##### Information
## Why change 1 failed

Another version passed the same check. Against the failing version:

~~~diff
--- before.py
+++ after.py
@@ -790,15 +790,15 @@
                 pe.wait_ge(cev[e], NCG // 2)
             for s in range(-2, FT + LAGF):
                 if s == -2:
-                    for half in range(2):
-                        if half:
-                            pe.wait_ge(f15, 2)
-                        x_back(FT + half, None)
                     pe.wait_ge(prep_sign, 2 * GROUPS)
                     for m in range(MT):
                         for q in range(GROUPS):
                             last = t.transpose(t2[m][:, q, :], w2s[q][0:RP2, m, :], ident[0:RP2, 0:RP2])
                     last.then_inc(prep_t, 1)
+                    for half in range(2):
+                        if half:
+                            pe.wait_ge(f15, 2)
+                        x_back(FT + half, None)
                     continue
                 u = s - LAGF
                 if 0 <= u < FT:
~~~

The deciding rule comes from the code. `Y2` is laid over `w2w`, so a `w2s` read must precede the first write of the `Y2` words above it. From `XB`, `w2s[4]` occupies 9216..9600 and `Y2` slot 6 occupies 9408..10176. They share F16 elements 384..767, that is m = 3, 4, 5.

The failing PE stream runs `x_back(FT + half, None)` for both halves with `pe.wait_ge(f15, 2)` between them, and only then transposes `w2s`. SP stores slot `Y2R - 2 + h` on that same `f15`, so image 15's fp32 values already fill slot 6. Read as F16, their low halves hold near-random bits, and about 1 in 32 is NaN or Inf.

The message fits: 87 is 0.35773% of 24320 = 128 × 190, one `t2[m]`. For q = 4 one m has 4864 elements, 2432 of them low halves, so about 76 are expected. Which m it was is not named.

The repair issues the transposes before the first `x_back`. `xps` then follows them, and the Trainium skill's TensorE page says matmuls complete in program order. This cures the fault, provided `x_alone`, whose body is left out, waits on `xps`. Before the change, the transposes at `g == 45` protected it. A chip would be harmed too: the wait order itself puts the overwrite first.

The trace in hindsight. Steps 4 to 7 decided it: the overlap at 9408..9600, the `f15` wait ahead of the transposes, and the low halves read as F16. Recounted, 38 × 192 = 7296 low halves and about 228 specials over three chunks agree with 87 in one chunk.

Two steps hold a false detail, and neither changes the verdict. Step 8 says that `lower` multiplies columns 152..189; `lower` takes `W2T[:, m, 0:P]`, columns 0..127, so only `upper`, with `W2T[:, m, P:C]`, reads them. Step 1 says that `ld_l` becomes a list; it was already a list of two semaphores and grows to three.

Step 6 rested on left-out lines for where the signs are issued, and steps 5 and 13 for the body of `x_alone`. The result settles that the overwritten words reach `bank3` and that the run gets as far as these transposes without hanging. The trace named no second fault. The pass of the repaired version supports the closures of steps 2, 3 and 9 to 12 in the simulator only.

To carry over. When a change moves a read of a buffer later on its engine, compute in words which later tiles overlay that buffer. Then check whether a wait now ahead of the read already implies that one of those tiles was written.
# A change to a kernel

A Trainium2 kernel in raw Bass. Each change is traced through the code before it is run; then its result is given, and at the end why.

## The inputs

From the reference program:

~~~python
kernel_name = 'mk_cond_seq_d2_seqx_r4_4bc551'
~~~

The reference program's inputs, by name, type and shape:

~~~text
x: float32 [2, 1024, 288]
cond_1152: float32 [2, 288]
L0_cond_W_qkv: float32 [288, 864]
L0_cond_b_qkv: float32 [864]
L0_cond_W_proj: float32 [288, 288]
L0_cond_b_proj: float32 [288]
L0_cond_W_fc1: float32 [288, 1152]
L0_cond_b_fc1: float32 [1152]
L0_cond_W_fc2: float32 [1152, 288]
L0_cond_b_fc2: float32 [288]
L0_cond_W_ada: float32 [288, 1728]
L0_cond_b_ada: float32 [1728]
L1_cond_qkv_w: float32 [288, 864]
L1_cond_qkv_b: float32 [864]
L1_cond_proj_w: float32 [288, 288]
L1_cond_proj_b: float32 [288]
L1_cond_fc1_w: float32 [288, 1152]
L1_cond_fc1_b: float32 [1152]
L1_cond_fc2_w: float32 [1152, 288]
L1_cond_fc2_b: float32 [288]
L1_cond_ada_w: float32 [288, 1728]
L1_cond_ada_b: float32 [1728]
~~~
##########
▸ **Exercise brief**
In the listing above, the line with "L1_cond_proj_w: float32 [288, 288]" starts the part to copy. Copy it through the last line exactly, with nothing else.

▸ **Output for this task**
L1_cond_proj_w: float32 [288, 288]
L1_cond_proj_b: float32 [288]
L1_cond_fc1_w: float32 [288, 1152]
L1_cond_fc1_b: float32 [1152]
L1_cond_fc2_w: float32 [1152, 288]
L1_cond_fc2_b: float32 [288]
L1_cond_ada_w: float32 [288, 1728]
L1_cond_ada_b: float32 [1728]
~~~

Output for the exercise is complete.